**Exercise instructions**
Set down, please, without alteration, the lines of the entries below from the first through the one containing "## The diff under test".

╭─ Data

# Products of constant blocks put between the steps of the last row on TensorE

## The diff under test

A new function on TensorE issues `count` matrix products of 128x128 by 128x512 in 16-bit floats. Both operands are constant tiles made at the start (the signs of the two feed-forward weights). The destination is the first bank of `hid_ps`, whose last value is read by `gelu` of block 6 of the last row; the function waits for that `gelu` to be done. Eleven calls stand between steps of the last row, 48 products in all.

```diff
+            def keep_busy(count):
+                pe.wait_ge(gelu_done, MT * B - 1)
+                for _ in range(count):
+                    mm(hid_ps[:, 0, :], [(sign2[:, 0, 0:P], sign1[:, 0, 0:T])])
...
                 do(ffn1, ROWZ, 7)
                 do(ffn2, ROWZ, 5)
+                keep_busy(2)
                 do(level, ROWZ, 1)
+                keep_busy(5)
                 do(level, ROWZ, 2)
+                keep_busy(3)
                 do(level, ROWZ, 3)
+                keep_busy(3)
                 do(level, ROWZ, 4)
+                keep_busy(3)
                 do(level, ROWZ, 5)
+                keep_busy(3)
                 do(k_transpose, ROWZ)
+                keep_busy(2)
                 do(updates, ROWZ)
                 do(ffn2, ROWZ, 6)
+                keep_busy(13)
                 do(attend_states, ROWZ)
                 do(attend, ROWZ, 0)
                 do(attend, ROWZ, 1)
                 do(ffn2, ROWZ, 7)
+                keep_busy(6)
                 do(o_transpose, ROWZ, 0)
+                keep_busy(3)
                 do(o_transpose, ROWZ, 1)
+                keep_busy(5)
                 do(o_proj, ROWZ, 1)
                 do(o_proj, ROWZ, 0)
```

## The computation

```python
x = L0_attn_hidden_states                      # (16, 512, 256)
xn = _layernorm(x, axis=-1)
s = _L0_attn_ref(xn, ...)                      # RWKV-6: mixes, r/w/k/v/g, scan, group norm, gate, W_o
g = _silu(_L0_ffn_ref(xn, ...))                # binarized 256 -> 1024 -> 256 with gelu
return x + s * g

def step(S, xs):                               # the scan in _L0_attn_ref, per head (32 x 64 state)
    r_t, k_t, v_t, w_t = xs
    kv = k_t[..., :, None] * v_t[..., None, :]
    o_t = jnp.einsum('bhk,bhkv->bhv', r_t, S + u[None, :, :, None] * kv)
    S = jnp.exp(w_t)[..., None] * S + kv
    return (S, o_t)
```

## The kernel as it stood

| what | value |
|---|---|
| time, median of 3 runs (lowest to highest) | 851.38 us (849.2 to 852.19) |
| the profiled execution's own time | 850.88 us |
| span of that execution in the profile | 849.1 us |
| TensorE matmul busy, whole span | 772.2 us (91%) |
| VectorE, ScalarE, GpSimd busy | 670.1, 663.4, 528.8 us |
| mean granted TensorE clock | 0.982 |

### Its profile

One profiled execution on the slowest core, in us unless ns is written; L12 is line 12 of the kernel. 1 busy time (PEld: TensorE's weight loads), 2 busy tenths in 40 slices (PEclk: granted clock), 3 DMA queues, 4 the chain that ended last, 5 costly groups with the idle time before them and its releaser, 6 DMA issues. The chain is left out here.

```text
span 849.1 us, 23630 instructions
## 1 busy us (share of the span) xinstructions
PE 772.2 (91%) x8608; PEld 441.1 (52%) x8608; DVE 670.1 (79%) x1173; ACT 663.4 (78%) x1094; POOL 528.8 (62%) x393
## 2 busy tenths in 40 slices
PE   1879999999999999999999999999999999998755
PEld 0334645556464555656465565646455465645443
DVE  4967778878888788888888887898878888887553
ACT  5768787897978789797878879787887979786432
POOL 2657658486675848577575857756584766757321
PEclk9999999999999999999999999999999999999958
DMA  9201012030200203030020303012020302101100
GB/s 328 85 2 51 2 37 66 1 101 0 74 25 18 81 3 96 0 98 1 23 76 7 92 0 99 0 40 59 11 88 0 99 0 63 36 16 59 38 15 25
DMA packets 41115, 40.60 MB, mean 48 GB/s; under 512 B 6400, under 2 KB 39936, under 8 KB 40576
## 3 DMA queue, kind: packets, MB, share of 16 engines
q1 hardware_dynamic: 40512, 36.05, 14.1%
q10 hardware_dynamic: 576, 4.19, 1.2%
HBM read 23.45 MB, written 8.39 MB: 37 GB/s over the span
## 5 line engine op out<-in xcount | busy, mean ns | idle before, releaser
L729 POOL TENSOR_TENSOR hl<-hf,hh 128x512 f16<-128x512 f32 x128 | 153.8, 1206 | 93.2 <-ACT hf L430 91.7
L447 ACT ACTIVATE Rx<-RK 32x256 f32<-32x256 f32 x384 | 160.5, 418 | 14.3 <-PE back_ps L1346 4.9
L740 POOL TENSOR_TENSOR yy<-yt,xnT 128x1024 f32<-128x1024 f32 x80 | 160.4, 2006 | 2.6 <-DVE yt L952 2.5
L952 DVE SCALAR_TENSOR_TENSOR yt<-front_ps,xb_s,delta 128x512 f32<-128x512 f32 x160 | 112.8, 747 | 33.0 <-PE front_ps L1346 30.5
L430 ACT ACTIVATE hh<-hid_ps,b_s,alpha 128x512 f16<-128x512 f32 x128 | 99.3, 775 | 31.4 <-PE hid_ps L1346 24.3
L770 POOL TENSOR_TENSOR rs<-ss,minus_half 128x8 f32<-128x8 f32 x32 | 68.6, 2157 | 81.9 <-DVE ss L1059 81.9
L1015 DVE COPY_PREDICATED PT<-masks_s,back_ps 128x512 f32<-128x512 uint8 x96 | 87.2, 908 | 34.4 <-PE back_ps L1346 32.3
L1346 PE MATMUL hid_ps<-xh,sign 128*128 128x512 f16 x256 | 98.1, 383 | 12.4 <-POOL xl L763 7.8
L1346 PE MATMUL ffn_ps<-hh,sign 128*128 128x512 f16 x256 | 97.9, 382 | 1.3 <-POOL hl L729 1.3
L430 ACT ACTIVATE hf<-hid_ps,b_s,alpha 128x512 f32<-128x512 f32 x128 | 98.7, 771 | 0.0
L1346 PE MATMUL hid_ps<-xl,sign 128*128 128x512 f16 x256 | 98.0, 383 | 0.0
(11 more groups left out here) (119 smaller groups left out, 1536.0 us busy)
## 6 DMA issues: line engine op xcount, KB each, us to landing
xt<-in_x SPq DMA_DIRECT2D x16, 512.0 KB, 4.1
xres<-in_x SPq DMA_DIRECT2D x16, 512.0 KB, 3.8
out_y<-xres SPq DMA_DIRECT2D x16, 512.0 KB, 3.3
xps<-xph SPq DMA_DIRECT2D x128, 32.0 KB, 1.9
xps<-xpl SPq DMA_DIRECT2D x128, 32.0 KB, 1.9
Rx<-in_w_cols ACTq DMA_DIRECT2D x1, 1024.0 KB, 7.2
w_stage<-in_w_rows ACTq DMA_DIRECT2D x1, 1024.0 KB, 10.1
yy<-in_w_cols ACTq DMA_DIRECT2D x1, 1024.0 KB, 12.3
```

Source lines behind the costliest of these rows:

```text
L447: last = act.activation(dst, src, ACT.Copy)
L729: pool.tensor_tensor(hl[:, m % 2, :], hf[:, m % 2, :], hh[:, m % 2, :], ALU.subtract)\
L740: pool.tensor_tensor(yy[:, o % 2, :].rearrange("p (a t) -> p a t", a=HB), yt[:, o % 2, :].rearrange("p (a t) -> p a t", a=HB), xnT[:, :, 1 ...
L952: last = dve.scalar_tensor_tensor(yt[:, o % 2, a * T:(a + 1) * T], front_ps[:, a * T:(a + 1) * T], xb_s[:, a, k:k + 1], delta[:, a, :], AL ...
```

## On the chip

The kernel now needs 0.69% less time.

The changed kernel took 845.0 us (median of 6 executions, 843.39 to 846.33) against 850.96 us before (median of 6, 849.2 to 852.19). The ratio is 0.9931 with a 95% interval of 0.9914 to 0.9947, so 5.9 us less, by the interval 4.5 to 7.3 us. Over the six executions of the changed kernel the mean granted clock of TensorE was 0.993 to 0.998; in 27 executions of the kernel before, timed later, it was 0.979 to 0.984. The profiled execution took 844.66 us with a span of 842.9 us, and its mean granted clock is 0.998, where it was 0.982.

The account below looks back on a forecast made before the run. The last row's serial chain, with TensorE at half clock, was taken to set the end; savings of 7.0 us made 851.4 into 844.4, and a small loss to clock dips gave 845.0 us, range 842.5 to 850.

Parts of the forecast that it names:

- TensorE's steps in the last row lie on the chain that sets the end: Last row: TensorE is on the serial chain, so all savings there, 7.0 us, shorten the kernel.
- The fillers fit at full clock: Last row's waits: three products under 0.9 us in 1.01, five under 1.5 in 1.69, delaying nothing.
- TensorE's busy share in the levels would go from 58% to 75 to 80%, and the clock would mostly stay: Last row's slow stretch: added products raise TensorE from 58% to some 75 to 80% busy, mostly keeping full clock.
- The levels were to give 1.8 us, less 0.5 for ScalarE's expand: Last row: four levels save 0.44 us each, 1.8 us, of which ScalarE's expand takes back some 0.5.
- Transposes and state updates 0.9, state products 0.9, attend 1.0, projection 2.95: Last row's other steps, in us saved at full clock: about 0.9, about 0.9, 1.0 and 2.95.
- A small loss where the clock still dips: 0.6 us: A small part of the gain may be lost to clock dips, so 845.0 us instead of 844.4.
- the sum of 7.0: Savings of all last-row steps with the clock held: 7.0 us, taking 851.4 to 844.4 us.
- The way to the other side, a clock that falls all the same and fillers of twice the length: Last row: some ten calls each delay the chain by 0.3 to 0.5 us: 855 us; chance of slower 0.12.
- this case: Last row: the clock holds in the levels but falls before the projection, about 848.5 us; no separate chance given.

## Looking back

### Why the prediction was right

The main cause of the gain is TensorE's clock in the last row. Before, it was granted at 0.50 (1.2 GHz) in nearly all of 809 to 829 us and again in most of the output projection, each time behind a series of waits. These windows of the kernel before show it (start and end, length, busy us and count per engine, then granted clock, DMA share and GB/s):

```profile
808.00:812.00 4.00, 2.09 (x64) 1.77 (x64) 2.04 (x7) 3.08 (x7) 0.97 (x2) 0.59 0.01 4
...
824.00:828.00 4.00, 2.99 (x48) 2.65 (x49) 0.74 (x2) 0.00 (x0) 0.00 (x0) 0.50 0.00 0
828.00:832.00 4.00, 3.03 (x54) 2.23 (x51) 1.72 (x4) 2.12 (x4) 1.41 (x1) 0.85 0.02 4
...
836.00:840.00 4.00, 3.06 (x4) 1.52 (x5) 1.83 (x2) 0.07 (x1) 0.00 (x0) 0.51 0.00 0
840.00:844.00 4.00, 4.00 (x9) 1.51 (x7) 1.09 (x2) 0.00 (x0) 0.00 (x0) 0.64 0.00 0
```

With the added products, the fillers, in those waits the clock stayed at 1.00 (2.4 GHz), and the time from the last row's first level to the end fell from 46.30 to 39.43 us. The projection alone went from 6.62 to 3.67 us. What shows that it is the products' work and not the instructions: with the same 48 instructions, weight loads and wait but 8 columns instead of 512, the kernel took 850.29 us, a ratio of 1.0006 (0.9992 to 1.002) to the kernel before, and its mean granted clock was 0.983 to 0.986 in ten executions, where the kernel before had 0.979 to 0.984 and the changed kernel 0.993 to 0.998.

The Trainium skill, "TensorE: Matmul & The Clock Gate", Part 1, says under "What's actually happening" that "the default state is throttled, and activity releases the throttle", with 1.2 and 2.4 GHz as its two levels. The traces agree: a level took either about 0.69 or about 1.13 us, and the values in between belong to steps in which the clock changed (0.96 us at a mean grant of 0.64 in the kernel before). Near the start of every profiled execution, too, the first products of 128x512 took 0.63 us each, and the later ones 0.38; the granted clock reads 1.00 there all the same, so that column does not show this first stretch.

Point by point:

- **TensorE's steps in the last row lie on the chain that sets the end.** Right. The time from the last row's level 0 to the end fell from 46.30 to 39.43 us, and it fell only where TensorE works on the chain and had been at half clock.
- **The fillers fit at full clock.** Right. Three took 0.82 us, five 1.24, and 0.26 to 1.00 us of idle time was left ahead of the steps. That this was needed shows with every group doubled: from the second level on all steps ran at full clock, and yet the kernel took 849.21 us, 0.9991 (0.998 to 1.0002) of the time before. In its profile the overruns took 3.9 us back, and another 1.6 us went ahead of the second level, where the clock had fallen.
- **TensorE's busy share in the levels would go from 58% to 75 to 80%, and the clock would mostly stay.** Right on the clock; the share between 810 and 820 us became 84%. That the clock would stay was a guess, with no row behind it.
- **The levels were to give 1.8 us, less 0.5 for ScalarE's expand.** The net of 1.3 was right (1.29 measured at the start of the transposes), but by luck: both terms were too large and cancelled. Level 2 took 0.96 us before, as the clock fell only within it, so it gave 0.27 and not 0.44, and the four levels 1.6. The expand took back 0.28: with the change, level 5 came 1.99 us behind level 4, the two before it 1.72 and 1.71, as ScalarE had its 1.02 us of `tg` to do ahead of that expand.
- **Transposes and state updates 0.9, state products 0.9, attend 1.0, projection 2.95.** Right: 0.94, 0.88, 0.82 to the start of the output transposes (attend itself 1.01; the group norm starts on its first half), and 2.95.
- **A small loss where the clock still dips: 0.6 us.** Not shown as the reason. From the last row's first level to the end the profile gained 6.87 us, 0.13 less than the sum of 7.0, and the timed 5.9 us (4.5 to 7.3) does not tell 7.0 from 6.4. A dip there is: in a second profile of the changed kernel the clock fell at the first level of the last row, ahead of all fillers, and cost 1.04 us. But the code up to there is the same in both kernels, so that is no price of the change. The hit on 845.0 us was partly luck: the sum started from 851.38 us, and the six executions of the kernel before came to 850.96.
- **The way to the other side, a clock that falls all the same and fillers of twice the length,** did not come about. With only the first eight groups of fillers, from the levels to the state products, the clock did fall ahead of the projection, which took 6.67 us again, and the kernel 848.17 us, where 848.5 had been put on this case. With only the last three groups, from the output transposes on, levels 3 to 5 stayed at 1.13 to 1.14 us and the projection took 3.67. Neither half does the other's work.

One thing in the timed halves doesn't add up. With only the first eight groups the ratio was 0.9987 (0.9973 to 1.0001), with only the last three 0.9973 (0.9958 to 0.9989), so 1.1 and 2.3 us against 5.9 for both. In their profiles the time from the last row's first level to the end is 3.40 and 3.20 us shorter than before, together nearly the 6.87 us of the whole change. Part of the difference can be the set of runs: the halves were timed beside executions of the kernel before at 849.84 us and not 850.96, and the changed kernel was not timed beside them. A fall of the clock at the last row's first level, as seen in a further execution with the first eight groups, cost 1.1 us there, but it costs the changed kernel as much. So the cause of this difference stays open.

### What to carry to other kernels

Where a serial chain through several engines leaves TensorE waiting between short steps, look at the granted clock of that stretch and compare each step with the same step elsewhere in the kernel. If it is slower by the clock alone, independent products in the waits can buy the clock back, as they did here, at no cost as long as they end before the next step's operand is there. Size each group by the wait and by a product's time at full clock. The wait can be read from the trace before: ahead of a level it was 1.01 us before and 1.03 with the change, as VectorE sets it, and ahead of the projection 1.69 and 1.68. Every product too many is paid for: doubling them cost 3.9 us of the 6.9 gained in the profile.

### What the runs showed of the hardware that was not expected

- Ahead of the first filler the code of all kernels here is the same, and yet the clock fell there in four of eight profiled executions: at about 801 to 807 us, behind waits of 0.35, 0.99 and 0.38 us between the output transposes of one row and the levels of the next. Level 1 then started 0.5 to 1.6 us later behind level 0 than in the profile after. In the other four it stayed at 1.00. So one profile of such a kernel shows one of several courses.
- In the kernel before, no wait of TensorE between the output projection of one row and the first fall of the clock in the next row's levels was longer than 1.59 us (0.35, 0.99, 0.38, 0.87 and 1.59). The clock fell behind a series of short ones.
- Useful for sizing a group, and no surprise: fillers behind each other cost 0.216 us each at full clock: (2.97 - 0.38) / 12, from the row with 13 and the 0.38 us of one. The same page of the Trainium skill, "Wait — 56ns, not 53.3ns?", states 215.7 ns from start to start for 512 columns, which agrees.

╰─

**Exercise solution**
# Products of constant blocks put between the steps of the last row on TensorE

## The diff under test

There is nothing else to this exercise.